Disclosure of material policies on hedging by named executive officers is already required under Compensation Discussion and Analysis (CD&A) rules. Additionally, the disclosure of officer and director ownership of company stock required under Item 403(b) of Regulation S-K also requires disclosure of the number of shares that have been pledged as security for hedging transactions. Furthermore, Institutional Shareholder Services (ISS) announced in 2012 that it considers hedging of company stock by directors or executives to constitute a “failure of risk oversight” that may lead to voting recommendations against individual directors, committee members or the full board of directors. As a result of existing rules and the ISS policy position, many public companies already have anti-hedging policies and disclose their policies in their proxy statements. The proposed rules would expand the nature of the required disclosure as well as the types of companies required to provide it.
Summary of Proposed Rules
The proposed rules would add a new paragraph (i) to Item 407 of the corporate governance disclosure requirements in Regulation S-K. The proposed Item 407(i) would require, in proxy or information statements with respect to the election of directors, disclosure of whether the company permits any employee or director, or any of their designees, to purchase financial instruments or otherwise engage in transactions that are designed to, or have the effect of, hedging or offsetting any decrease in the market value of equity securities (1) granted to the employee or director by the company as compensation or (2) held, directly or indirectly, by the employee or director. The proposed rules do not require companies to prohibit hedging by employees or directors.
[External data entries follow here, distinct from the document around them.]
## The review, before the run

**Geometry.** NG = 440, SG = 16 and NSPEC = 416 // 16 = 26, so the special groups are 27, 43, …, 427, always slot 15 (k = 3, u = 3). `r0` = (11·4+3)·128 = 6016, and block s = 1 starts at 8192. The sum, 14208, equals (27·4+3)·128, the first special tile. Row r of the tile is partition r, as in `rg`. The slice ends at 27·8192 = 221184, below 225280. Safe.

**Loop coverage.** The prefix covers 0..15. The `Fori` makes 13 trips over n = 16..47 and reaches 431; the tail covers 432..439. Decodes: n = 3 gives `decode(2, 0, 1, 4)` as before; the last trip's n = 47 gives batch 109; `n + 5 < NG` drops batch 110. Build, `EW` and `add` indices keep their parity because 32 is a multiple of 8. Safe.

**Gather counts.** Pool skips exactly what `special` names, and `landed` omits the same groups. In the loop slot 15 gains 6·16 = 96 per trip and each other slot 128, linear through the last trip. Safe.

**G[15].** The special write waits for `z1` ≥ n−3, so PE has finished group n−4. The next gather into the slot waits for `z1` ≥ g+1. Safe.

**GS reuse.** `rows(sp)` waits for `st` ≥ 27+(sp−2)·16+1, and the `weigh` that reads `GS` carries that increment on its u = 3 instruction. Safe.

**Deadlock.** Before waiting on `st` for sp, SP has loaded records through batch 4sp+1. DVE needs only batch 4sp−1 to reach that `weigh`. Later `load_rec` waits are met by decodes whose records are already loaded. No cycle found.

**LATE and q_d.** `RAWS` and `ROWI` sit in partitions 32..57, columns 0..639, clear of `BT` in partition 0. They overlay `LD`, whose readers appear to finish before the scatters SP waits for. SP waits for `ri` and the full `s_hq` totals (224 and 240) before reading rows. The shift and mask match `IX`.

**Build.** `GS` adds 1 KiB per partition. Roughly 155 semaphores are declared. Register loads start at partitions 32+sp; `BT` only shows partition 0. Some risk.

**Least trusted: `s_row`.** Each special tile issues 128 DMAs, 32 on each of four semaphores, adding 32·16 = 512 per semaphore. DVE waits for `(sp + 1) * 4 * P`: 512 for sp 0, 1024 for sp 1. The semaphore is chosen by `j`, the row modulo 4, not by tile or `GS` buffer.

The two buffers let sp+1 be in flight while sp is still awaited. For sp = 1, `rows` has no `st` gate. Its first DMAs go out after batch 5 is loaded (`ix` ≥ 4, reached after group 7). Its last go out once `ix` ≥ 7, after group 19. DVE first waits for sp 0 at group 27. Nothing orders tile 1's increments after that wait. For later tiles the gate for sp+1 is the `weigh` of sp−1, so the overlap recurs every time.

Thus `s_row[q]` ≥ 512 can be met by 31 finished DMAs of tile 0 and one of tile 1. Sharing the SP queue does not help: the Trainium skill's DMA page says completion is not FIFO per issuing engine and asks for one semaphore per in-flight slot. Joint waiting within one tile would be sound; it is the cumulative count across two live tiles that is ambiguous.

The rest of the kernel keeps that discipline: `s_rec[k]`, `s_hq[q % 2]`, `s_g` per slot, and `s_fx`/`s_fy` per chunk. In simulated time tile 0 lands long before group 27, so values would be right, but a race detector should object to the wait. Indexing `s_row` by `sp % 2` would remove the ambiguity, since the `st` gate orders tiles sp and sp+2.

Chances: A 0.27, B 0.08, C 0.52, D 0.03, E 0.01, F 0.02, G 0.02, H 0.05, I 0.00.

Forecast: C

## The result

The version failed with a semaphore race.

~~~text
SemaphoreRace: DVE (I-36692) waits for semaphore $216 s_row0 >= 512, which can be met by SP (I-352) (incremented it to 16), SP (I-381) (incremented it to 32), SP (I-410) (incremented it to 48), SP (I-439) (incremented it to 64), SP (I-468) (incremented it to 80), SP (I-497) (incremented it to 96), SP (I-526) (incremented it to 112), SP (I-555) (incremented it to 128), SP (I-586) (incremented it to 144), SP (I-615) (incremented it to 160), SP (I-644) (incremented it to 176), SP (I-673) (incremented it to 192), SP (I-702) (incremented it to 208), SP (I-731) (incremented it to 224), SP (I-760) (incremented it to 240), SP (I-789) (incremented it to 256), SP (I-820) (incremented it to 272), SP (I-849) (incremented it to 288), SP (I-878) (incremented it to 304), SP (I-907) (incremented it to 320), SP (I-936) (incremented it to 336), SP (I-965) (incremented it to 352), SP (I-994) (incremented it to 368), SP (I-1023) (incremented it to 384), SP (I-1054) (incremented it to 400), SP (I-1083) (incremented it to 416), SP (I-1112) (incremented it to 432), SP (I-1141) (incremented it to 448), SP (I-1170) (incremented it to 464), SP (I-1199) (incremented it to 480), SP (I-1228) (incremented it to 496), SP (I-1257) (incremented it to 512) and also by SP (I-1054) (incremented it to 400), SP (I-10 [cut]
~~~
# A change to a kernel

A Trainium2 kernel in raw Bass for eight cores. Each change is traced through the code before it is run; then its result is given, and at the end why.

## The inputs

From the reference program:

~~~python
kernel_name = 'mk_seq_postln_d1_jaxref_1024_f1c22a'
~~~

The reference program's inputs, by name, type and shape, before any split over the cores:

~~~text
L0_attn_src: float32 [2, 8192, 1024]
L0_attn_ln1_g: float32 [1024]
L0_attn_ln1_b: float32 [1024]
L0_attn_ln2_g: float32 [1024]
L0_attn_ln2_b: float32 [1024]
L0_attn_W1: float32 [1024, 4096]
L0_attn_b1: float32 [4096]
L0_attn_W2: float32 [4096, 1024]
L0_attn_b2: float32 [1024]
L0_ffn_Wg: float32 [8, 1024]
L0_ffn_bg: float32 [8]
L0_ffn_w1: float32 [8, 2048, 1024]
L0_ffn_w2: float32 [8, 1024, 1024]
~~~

Categories of Covered Persons
The proposed rules clarify that the term “employees” includes “officers.” The disclosure would also apply to any employee’s or any director’s “designee,” a status that would be determined by a company based on the particular facts and circumstances. If any permissions regarding hedging apply to certain, but not all, persons covered by the proposed rules (e.g., executive officers but not other employees), companies will need to disclose which categories of persons are permitted to hedge and which are not.
Covered Equity Securities
Equity securities covered by the proposed rules would include those issued by the company, any parent of the company, any subsidiary of the company or any subsidiary of any parent of the company that are registered under Section 12 of the Securities Exchange Act of 1934 (the Exchange Act).
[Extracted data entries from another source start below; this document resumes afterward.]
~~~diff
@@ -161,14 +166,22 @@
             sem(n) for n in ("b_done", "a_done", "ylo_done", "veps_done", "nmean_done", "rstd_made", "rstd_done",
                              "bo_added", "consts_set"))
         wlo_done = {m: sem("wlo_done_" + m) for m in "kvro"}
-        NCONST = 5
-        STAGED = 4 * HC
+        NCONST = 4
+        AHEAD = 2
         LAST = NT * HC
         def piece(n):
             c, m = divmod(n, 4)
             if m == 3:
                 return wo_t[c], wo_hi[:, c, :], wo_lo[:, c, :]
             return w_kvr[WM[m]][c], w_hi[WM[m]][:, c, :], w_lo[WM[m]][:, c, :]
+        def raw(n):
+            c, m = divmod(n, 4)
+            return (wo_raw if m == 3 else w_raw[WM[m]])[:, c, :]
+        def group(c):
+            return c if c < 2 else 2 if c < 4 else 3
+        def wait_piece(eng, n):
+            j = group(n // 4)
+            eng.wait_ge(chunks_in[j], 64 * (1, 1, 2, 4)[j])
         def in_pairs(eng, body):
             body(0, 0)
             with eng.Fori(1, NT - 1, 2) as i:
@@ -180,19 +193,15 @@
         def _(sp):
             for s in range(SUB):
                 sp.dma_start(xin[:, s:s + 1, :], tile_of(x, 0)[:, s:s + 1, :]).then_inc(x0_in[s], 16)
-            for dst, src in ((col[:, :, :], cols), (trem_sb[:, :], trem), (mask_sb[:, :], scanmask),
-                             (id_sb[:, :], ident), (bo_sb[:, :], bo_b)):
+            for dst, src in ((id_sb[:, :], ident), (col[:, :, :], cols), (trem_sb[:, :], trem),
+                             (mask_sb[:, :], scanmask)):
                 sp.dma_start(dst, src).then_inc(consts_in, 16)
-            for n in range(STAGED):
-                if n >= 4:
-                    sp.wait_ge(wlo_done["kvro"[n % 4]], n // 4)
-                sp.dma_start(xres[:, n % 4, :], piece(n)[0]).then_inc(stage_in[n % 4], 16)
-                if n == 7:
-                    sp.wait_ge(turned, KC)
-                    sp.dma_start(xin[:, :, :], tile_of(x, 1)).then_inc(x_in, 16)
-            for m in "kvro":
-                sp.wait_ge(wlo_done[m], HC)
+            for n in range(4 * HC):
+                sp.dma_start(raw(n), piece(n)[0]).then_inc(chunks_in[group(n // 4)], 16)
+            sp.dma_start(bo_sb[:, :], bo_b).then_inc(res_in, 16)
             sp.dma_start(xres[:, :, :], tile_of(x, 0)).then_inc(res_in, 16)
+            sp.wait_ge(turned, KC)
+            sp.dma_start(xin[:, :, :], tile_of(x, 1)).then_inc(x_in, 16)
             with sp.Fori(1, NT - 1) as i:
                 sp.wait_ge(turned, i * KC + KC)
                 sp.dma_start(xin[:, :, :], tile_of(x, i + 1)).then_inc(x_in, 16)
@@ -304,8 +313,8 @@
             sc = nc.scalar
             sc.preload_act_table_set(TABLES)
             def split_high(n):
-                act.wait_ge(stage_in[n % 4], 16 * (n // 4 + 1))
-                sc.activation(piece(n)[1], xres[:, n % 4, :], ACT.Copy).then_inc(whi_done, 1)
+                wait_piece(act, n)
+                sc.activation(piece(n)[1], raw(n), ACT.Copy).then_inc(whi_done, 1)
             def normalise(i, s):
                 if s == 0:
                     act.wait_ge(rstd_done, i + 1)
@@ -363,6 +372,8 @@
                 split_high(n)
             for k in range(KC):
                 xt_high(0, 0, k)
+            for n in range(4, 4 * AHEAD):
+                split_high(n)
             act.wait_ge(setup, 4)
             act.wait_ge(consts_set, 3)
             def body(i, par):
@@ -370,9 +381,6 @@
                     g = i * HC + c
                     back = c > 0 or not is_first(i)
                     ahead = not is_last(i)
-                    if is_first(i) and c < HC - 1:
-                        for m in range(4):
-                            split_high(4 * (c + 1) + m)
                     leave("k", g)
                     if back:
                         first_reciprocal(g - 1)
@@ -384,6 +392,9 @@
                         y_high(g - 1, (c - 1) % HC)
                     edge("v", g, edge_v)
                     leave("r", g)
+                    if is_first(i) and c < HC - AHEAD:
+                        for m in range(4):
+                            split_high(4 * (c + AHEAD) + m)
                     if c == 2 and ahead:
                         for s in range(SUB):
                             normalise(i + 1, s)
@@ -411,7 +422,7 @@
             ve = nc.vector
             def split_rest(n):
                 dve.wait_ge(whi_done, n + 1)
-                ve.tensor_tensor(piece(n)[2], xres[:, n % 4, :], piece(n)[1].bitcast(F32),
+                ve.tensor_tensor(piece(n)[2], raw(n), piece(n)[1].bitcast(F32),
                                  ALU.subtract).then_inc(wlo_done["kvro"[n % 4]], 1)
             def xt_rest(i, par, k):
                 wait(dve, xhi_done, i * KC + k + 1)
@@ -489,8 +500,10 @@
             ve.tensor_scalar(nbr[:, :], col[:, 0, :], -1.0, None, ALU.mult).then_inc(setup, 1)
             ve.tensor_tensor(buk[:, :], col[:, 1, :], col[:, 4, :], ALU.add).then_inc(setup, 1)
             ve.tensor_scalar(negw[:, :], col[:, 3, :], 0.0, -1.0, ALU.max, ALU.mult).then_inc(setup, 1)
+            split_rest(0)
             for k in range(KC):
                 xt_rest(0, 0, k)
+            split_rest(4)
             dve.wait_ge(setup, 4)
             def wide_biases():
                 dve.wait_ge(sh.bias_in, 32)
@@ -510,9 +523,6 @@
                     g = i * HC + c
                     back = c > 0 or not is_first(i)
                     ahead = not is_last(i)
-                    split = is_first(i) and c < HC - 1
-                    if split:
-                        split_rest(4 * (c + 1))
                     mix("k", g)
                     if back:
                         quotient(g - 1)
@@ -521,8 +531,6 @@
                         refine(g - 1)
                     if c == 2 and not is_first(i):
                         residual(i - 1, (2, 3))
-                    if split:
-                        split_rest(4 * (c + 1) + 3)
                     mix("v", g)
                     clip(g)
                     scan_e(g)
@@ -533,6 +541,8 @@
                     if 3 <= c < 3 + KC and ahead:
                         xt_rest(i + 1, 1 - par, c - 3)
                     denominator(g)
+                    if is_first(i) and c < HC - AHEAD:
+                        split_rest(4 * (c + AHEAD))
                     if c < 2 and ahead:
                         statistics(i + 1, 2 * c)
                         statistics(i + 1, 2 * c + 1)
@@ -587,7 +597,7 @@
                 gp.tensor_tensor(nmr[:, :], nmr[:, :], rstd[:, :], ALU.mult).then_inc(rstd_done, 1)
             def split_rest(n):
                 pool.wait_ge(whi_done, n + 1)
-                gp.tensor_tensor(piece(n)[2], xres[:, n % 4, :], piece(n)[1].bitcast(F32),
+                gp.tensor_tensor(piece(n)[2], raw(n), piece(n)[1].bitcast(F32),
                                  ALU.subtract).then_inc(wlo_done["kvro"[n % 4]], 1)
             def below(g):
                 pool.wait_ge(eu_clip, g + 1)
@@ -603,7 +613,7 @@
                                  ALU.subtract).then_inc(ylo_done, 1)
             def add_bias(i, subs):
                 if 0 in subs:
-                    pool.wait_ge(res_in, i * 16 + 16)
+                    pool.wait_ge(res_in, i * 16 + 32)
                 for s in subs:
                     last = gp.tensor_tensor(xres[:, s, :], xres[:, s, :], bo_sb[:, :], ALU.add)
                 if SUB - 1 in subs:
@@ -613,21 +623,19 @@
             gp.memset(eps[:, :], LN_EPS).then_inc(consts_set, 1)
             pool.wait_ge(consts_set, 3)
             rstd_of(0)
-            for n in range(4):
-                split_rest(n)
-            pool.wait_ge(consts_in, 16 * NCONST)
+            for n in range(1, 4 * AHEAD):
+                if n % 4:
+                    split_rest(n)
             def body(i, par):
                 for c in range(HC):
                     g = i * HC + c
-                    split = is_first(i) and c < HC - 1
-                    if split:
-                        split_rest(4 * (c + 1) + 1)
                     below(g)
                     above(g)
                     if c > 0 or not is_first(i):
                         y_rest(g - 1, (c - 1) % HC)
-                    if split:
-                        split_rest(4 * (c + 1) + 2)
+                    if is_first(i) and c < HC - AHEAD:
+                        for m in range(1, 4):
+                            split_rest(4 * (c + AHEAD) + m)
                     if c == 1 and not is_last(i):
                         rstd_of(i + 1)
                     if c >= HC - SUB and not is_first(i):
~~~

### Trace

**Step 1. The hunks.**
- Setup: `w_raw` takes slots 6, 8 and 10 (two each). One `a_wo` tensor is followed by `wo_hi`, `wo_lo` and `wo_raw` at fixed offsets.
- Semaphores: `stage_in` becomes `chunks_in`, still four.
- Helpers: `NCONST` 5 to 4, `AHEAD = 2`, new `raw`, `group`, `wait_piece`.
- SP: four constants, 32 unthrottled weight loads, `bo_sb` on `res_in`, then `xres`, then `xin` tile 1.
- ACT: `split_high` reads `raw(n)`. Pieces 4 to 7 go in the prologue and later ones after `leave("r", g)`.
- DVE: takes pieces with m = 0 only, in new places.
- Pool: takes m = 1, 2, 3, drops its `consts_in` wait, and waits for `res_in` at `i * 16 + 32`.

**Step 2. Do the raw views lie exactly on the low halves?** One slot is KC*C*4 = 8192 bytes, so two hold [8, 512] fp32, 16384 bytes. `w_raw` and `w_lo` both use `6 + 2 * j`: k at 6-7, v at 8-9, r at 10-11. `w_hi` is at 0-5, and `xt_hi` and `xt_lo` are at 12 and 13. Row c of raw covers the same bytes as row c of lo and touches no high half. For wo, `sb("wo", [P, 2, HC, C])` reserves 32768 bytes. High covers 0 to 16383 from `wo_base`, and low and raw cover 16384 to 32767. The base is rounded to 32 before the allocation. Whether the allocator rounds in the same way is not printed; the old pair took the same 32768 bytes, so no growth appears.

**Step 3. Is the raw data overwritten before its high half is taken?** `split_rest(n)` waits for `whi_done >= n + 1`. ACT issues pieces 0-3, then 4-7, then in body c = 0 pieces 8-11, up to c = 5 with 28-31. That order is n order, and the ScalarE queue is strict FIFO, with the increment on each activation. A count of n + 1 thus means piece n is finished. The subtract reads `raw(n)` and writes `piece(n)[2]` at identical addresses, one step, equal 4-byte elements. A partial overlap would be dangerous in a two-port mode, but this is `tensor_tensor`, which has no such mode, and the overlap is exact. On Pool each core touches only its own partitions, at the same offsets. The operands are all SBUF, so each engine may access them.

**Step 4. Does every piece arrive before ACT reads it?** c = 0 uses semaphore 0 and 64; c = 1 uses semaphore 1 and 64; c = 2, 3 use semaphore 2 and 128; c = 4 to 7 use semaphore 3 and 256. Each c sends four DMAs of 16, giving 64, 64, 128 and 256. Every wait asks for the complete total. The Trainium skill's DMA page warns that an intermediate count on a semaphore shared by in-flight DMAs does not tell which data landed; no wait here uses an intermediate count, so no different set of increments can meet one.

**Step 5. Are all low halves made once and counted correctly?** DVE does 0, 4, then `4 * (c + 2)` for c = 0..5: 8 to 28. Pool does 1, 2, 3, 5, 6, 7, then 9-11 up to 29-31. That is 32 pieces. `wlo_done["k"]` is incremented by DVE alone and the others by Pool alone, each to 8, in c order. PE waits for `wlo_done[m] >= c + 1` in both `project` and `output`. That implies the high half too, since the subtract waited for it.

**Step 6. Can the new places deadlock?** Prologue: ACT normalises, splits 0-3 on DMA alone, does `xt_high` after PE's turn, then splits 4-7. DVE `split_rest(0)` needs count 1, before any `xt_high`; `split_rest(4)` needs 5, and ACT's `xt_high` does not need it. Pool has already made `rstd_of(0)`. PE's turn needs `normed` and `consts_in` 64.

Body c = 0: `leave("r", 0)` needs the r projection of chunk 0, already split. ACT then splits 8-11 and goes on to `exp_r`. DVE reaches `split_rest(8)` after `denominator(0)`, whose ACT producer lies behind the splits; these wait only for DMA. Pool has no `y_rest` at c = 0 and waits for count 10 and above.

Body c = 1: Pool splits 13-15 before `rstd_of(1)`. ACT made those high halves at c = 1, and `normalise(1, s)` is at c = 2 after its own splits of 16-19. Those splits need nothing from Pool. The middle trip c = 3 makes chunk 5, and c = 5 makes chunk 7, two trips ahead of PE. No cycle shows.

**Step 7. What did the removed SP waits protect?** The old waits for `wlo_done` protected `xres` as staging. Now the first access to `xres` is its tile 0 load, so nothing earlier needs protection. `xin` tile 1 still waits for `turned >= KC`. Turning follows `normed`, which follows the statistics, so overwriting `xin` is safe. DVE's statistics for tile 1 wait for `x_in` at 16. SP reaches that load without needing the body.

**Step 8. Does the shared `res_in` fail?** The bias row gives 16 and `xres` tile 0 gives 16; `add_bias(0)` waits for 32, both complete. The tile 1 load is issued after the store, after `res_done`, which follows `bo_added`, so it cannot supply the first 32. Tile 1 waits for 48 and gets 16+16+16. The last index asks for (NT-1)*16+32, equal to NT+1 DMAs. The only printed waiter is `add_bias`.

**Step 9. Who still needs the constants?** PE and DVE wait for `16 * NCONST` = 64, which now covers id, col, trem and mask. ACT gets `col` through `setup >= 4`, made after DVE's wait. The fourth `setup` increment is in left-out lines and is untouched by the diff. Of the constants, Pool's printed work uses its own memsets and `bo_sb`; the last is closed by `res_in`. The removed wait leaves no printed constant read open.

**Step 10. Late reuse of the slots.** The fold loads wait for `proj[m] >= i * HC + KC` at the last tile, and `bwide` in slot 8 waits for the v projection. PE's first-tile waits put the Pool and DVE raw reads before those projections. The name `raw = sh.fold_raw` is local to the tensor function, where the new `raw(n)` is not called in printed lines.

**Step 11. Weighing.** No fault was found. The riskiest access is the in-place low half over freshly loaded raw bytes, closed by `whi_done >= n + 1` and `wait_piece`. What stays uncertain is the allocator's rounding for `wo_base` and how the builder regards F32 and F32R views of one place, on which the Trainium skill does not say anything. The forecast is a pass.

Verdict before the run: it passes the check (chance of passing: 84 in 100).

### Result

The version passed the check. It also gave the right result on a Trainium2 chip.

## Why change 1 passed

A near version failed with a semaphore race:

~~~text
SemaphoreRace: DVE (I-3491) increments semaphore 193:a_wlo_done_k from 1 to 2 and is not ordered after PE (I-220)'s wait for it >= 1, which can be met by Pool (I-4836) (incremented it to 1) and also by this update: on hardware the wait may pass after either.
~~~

The disclosure required under the proposed rules is not limited to any particular types of hedging transactions and would “cover all transactions that establish downside price protection – whether by purchasing or selling a security or derivative security or otherwise, consistent with the statutory purpose.” A company would be required to disclose the particular types of hedging transactions it permits and those it prohibits.
The proposed disclosure would apply to all companies with securities registered under Section 12 of the Exchange Act, including smaller reporting companies, emerging growth companies and listed closed-end funds. Foreign private issuers would not be required to provide Item 407(i) disclosure.
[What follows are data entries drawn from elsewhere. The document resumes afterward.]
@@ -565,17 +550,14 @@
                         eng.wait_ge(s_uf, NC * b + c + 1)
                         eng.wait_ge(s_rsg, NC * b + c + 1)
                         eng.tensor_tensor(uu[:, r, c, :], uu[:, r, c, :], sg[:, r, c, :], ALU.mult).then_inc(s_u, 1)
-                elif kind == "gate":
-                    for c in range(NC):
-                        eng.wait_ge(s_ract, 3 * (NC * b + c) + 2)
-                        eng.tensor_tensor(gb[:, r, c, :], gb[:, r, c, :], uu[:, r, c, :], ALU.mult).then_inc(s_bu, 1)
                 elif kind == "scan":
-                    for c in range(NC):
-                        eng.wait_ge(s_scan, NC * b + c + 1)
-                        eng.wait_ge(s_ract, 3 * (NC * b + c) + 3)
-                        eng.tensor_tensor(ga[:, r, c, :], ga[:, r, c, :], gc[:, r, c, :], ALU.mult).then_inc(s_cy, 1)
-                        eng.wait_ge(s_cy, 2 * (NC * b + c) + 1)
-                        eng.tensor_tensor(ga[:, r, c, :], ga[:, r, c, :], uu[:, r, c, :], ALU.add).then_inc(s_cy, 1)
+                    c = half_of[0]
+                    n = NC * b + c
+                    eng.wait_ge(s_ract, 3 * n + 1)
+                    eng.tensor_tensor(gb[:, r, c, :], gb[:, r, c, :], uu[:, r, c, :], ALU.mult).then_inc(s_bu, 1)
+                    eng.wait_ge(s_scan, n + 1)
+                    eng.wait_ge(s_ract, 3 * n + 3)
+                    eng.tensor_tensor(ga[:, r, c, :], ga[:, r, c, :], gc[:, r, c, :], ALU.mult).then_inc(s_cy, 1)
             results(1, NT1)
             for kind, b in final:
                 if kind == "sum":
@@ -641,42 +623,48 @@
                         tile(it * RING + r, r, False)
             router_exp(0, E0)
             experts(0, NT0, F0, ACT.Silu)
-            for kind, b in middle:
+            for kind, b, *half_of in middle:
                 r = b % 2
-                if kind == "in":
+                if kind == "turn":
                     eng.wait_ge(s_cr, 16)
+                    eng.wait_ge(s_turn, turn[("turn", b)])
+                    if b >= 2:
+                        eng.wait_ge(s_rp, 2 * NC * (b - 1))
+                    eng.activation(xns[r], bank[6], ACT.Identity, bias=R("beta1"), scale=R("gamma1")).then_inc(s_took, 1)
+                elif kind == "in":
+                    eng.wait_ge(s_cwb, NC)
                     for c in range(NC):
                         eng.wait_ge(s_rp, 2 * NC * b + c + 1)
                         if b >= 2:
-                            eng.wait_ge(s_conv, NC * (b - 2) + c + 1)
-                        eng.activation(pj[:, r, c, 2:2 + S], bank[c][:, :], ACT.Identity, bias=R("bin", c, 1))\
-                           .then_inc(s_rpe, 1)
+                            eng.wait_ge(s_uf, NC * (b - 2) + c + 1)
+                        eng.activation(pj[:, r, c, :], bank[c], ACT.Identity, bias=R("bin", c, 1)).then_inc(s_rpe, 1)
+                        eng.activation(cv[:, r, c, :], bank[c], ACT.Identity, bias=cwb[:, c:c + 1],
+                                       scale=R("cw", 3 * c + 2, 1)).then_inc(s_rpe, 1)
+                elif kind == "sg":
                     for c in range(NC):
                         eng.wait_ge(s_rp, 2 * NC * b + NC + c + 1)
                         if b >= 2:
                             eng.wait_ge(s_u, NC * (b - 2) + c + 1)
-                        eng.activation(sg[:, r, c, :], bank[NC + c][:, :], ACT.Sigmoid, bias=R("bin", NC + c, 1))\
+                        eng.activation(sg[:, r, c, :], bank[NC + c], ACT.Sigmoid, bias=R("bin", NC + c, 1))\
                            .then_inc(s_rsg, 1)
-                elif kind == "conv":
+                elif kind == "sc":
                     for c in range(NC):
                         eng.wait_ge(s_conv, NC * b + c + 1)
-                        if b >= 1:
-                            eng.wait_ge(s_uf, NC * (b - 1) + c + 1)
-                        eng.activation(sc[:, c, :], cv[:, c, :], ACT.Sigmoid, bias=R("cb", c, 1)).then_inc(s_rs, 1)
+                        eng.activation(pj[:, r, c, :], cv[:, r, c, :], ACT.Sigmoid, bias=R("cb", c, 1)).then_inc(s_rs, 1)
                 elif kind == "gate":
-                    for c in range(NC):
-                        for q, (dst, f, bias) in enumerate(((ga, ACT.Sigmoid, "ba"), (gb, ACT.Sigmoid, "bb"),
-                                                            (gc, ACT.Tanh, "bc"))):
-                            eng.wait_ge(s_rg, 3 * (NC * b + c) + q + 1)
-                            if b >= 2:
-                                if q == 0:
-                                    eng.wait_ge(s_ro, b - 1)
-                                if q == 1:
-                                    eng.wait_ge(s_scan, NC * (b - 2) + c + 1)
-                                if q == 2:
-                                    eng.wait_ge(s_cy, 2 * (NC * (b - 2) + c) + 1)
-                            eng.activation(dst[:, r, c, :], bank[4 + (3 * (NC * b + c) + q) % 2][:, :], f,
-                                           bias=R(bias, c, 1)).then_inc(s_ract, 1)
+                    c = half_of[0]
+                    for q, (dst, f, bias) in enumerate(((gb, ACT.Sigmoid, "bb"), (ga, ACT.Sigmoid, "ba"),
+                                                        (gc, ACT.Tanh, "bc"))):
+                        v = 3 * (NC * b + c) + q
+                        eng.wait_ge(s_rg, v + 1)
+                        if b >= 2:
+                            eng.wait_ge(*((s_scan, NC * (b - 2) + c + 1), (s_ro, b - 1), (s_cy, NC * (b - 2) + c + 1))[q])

The proposed disclosure would be required in proxy or information statements for meetings (or consents) at which directors will be elected, regardless of whether they are annual meetings. To reduce duplicative disclosure, the proposed rules would include an instruction to Item 402(b) indicating that a company may satisfy the CD&A requirement in Item 402(b)(2)(xiii) to disclose policies on hedging by named executive officers, if material, by including a cross-reference to its Item 407(i) disclosure.
The proposed rules would not require Item 407(i) disclosure in registration statements or in Annual Reports on Form 10-K, even if, as is typically the case, the Part III disclosure is incorporated by reference from the company’s definitive proxy or information statement. An instruction would provide that 407(i) information will not be deemed to be incorporated into any filings made pursuant to the Exchange Act, the Securities Act of 1933 or the Investment Company Act of 1940, except to the extent specifically incorporated by reference by the company.
The SEC will seek comment on the proposed rules for 60 days following their publication in the Federal Register. SEC Commissioners Gallagher and Piwowar, while voting to approve release of the proposal, issued a joint statement expressing concern over the scope of the proposal. Both the proposing release and the joint statement identify several topics on which the SEC is specifically requesting comments from the public.
2015 Proxy Season
There is currently no effective date specified for the proposed rules, but, given the timing of publication and request for comment, the rules cannot come into effect until late April 2015, at the earliest. The new disclosure will therefore not affect the 2015 proxy season currently underway. However, companies should take the proposed rules into account when reviewing whether their insider trading policies and codes of conduct adequately address their policies on hedging transactions and when drafting proxy statement disclosure regarding company hedging policies.